Initiating Devices: Heat Detectors, CO Detectors, Multi-Sensor Detectors

This article provides an overview of heat detectors, carbon monoxide (CO) detectors and multi-sensor detectors, which are all fire alarm initiating devices. We'll explain what they are, how they work and where they are used. In commercial fire alarm systems, initiating devices play a critical role of detecting an active fire and dangerous level of carbon monoxide as well as monitoring the sprinkler system to ensure that it's in proper working condition. 

Heat detectors, as the name suggests, sense temperature rather than smoke. In comparison to smoke detectors, heat detectors can take much longer to reach an alarm threshold. Due to their longer reaction time, heat detectors aren’t considered life safety devices. Their primary role is to minimize property damage rather than to protect people. So why use heat detectors at all? Heat detectors are useful in environments that contain a lot of dust particles, smoke or steam that can cause false alarms for smoke detectors. For example, in commercial buildings, heat detectors are frequently used in boiler rooms and commercial kitchens where a lot of smoke and steam can be found during the normal day-to-day operations.

Heat detectors come in three varieties: rate-of-rise, fixed temperature, and a combination of rate-of-rise and fixed temperature.

Rate-of-rise heat detectors trigger an alarm signal when temperature rises rapidly, generally 12℉-15℉ per minute. A downside to rate-of-rise heat detectors is that they are slow to react to fires that develop slowly.

Fixed temperature heat detectors are calibrated to trigger an alarm signal when the surrounding environment reaches a specific temperature, typically 135℉. Fixed temperature heat detectors with a 170℉ setpoint are also available to use in locations that have a higher normal ambient temperature. One downside to fixed temperature heat detectors is a delayed reaction time from a fire that builds rapidly. When a fire builds quickly, the temperature rises too fast to be measured accurately by fixed temperature heat detectors. This “thermal lag” often causes fixed temperature heat detectors to trigger an alarm signal when the ambient temperature has exceeded the setpoint, which means the fire is much further advanced by the time it is detected.  

To address this thermal lag issue, newer multi-criteria heat detectors are designed to sense both the rate-of-rise and the fixed temperature setpoint. They operate like standard fixed temperature heat detectors but their rate-to-rise sensor counteracts the thermal lag if a fire were to build quickly.

While the combination heat detectors are gaining more traction, fixed temperature heat detectors are still the most commonly used heat detectors you’ll see in buildings. When activated, heat detectors will transmit an alarm signal to the Fire Alarm Control Panel (FACP), which will alert the occupants to leave the premises using audible and visual alarm devices. The monitoring center will also receive the alarm signal and call the local fire department to dispatch emergency responders. 

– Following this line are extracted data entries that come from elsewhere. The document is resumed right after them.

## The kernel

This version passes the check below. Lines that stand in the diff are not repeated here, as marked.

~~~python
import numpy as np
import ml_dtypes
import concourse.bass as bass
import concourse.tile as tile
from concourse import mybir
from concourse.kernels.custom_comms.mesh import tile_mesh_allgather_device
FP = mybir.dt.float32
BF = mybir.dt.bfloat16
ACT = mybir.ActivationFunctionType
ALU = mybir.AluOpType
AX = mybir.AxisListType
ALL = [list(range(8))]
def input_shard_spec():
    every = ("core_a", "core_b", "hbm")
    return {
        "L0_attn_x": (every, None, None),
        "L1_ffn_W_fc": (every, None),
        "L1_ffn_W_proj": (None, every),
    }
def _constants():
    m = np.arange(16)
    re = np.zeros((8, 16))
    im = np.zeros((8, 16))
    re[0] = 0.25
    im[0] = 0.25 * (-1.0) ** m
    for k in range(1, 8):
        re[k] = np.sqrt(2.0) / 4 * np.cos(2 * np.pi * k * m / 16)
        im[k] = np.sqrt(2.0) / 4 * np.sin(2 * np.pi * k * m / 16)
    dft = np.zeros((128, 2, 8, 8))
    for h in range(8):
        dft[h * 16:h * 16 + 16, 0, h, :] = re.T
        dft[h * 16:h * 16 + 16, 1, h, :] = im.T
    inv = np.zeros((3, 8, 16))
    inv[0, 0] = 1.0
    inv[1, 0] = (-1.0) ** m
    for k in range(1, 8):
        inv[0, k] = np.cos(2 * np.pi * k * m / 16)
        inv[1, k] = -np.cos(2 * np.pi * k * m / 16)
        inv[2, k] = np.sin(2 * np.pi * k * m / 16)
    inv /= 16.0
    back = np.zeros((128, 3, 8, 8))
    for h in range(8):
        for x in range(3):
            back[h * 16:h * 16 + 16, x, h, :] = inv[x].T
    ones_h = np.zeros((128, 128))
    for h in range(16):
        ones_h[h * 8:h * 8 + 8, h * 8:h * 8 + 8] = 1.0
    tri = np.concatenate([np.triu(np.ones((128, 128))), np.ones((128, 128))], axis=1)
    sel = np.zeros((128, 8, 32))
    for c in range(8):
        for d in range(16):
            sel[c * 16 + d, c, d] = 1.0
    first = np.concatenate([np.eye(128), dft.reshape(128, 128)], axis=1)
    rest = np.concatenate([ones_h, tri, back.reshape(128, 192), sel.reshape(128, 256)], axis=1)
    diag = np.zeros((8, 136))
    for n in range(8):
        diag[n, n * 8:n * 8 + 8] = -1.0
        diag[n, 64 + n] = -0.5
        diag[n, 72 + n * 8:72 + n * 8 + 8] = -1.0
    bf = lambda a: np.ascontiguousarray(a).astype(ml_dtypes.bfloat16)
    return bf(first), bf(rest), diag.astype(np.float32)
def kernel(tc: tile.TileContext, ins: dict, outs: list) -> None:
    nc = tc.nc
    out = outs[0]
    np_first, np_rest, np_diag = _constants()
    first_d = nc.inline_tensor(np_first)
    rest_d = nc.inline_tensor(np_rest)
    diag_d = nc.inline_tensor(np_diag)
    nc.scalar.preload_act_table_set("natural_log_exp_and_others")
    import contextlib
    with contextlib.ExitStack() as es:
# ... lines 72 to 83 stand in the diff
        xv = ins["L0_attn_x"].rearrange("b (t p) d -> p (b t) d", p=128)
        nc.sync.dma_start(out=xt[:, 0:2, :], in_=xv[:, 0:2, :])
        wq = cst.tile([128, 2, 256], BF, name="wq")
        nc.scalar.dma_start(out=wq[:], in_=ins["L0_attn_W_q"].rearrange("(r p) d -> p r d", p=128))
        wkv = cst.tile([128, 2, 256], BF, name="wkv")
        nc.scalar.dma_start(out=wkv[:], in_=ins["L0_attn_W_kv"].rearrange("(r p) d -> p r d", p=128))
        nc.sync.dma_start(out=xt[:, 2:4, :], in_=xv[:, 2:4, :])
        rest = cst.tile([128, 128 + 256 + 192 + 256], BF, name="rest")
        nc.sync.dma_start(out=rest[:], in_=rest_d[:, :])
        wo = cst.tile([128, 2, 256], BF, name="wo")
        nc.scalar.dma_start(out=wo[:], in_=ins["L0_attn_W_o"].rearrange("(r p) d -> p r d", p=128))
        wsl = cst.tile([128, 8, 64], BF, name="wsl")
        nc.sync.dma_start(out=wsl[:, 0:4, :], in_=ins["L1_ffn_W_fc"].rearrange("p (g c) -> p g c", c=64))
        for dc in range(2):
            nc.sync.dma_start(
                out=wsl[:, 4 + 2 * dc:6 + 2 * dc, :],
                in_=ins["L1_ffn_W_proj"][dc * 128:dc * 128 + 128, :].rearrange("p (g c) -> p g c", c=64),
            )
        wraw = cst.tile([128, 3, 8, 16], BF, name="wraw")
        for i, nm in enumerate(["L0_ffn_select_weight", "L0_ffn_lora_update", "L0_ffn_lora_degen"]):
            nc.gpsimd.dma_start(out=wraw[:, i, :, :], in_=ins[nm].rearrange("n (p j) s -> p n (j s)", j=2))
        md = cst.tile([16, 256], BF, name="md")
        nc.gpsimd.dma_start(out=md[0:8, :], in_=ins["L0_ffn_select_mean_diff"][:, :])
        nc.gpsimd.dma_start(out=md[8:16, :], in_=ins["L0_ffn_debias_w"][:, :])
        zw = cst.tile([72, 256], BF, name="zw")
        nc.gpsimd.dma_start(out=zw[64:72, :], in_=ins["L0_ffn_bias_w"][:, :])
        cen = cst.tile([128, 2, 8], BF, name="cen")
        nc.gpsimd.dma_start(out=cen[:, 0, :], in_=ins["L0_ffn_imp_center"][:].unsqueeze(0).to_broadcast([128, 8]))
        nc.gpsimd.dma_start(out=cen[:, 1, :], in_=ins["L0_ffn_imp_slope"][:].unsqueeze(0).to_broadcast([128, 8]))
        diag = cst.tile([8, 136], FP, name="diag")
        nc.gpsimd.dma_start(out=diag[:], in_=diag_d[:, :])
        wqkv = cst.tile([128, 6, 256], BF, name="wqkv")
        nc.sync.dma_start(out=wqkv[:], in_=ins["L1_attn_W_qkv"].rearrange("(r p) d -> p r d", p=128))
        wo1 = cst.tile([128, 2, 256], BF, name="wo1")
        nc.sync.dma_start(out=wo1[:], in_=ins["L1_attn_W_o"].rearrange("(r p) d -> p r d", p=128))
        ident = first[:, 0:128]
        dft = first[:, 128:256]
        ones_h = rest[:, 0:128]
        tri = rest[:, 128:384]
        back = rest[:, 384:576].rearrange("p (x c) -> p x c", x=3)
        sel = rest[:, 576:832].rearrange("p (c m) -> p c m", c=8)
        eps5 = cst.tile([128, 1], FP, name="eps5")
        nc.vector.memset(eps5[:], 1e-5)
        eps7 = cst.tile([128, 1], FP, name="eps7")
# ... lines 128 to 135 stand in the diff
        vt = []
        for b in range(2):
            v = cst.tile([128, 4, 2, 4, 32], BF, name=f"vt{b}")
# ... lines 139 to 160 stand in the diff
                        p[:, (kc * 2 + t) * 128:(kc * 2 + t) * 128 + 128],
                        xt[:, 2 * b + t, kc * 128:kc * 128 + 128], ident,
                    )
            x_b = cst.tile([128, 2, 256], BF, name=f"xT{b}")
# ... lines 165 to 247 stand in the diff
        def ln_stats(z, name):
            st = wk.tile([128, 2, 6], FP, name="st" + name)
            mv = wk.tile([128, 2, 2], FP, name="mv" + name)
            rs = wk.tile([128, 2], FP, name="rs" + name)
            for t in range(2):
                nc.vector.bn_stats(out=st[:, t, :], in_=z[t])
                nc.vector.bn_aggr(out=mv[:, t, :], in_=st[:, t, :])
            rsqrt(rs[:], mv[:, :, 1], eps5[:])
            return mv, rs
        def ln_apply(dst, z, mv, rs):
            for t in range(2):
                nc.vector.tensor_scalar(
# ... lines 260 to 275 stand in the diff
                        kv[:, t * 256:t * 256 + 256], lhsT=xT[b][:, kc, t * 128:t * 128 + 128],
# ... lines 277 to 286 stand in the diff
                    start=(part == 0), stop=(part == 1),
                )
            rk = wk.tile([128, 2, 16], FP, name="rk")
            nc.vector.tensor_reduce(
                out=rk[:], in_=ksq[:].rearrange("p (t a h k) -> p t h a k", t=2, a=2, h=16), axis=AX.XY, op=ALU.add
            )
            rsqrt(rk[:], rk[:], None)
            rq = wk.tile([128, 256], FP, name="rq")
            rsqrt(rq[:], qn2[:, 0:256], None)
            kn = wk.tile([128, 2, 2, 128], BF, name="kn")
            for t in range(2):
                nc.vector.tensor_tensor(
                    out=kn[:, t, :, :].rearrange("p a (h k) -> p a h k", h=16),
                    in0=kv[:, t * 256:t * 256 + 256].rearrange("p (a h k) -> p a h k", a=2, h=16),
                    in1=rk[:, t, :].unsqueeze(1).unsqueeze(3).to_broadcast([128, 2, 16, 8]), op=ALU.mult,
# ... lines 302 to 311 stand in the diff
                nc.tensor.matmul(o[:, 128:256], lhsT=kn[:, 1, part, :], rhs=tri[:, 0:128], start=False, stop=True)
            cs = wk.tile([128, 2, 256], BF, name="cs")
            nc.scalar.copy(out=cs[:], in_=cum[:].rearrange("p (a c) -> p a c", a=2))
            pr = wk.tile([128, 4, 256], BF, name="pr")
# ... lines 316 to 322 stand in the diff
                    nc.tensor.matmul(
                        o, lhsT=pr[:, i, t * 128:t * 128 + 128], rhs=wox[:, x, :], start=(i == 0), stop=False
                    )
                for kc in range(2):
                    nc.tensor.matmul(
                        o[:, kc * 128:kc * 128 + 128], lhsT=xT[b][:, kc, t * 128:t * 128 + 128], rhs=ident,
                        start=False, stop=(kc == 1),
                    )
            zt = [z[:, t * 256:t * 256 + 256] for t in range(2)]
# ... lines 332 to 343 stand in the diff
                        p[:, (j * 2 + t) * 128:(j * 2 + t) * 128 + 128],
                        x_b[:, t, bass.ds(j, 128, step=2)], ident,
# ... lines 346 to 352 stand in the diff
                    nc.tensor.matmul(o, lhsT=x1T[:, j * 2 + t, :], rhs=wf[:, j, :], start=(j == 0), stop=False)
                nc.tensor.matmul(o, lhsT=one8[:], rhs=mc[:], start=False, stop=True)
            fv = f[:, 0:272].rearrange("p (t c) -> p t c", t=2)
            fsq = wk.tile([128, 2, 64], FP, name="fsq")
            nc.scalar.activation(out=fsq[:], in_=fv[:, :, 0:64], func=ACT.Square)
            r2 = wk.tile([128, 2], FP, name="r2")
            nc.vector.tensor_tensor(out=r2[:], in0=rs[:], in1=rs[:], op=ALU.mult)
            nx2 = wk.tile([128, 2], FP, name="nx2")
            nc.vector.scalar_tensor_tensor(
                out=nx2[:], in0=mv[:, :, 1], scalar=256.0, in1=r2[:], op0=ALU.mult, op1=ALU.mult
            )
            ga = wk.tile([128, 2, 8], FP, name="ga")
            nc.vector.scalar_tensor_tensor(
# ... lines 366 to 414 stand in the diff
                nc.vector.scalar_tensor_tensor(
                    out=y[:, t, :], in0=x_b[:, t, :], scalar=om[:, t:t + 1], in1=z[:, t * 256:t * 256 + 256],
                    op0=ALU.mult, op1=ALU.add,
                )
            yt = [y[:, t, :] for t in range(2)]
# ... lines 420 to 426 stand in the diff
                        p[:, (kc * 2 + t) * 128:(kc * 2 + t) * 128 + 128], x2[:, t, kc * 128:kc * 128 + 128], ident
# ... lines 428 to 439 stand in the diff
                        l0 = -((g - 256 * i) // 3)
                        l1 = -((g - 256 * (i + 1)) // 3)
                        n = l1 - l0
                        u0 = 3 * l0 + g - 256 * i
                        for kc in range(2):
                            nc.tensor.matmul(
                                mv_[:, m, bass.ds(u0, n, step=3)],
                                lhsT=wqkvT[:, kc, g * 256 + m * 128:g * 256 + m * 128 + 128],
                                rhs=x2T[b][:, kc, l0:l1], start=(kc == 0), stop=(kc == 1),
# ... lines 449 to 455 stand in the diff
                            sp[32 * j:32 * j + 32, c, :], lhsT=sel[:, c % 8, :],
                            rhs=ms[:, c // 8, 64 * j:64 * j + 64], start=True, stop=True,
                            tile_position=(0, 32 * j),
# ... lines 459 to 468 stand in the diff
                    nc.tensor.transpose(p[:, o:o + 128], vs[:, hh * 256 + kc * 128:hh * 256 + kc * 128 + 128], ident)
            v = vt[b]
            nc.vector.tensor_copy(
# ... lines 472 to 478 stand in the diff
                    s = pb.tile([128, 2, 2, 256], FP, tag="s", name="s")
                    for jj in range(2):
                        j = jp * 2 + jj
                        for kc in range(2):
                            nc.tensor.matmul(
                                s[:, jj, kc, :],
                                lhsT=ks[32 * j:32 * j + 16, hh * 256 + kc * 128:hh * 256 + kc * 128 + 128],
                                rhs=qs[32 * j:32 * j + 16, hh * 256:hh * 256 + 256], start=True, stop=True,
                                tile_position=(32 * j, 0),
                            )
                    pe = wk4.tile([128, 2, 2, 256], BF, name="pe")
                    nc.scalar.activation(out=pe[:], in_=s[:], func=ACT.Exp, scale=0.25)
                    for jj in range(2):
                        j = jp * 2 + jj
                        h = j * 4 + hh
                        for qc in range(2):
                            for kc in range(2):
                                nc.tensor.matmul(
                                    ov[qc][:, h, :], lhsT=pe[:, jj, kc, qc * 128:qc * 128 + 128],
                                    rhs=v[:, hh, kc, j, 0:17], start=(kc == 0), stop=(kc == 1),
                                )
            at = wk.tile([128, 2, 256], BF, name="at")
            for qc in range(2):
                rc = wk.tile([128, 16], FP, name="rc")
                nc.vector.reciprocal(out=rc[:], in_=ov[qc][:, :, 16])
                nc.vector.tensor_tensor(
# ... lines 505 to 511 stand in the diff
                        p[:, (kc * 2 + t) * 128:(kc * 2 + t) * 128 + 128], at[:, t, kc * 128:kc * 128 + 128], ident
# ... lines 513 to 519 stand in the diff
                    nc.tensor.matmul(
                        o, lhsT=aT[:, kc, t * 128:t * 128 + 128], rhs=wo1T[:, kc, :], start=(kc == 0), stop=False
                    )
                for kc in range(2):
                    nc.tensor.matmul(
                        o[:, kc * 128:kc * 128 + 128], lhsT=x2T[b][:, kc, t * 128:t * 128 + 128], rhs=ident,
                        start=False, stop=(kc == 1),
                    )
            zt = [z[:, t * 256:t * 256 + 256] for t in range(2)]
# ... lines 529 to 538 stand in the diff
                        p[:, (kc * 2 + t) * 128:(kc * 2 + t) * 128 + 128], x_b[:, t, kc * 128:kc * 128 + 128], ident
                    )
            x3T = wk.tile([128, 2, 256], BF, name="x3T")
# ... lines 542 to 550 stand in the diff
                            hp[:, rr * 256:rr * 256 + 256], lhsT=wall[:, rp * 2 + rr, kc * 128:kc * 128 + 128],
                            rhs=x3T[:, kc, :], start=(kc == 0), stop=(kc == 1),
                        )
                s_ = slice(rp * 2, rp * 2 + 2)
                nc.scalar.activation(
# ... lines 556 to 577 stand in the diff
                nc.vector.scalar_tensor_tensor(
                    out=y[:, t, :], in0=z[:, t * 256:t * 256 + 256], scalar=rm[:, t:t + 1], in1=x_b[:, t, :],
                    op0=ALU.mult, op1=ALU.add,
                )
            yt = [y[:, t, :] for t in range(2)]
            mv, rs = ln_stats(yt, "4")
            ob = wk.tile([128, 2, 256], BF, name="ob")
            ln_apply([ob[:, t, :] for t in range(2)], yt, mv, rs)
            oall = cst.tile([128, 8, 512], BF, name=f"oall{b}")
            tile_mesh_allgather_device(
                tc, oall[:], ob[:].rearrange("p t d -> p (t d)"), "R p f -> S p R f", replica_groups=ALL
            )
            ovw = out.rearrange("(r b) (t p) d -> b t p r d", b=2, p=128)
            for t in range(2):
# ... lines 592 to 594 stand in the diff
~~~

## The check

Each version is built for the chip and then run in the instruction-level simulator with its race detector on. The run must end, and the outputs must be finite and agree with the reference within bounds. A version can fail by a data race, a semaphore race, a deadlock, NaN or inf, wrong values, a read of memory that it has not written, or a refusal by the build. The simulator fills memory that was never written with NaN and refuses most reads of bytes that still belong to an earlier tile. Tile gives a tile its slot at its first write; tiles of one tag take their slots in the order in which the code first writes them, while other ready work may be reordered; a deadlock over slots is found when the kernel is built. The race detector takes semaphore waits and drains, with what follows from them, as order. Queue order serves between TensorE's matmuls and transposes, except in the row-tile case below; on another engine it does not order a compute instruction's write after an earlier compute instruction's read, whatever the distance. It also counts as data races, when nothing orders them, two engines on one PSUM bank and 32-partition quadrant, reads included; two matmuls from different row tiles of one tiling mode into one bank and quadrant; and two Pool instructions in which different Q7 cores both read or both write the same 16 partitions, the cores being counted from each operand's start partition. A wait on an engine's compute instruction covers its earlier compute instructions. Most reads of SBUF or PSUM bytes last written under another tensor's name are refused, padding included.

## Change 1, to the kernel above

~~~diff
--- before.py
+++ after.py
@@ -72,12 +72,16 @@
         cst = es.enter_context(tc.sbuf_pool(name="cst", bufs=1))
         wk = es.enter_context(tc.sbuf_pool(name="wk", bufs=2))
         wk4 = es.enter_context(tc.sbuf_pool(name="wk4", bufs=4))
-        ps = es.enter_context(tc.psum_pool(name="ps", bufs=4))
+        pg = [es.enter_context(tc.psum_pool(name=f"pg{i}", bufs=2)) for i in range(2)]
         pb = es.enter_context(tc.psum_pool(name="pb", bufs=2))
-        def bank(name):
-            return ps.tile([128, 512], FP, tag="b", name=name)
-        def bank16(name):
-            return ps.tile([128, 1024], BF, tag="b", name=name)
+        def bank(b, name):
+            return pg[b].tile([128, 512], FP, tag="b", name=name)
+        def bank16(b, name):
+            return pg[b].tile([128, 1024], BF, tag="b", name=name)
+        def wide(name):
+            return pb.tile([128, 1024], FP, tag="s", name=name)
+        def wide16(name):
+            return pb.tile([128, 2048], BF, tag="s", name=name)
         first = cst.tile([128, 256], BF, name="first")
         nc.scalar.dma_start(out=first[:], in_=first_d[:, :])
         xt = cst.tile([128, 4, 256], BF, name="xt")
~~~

CO detectors monitor carbon monoxide levels. Carbon monoxide is called the “silent killer” because it’s odorless and colorless yet highly lethal. CO is produced during incomplete burning of carbon fuels (think running cars with gasoline engines, oil- or gas-based heating systems or generators). CO detectors operate by measuring the CO level, which is measured in parts-per-million (ppm), over a time period. The higher the ppm of the CO level, the shorter the allowed time period before an alarm is initiated. While where and how to install CO detectors for commercial buildings depends on local codes, CO detectors are typically required in hotel rooms, schools, rooms or floors that contain CO-producing equipment, and in indoor garages.

Source: Edwards

Similar to smoke and heat detectors, CO detectors transmit an alarm signal when activated and fire trucks will show up at the location. But an alarm signal from CO detectors doesn’t cause the FACP to activate the notification devices. Rather, CO detectors have a local sounder that emits a unique “temporal four” tone, meaning each tone cycle has four on-and-off sequences, followed by a five-second silent period, then repeats (hear the CO detector temporal four tone). Having a distinct CO alarm sound allows people in the affected area to differentiate it from the fire alarm sound and take appropriate actions, such as opening windows and evacuating the affected area.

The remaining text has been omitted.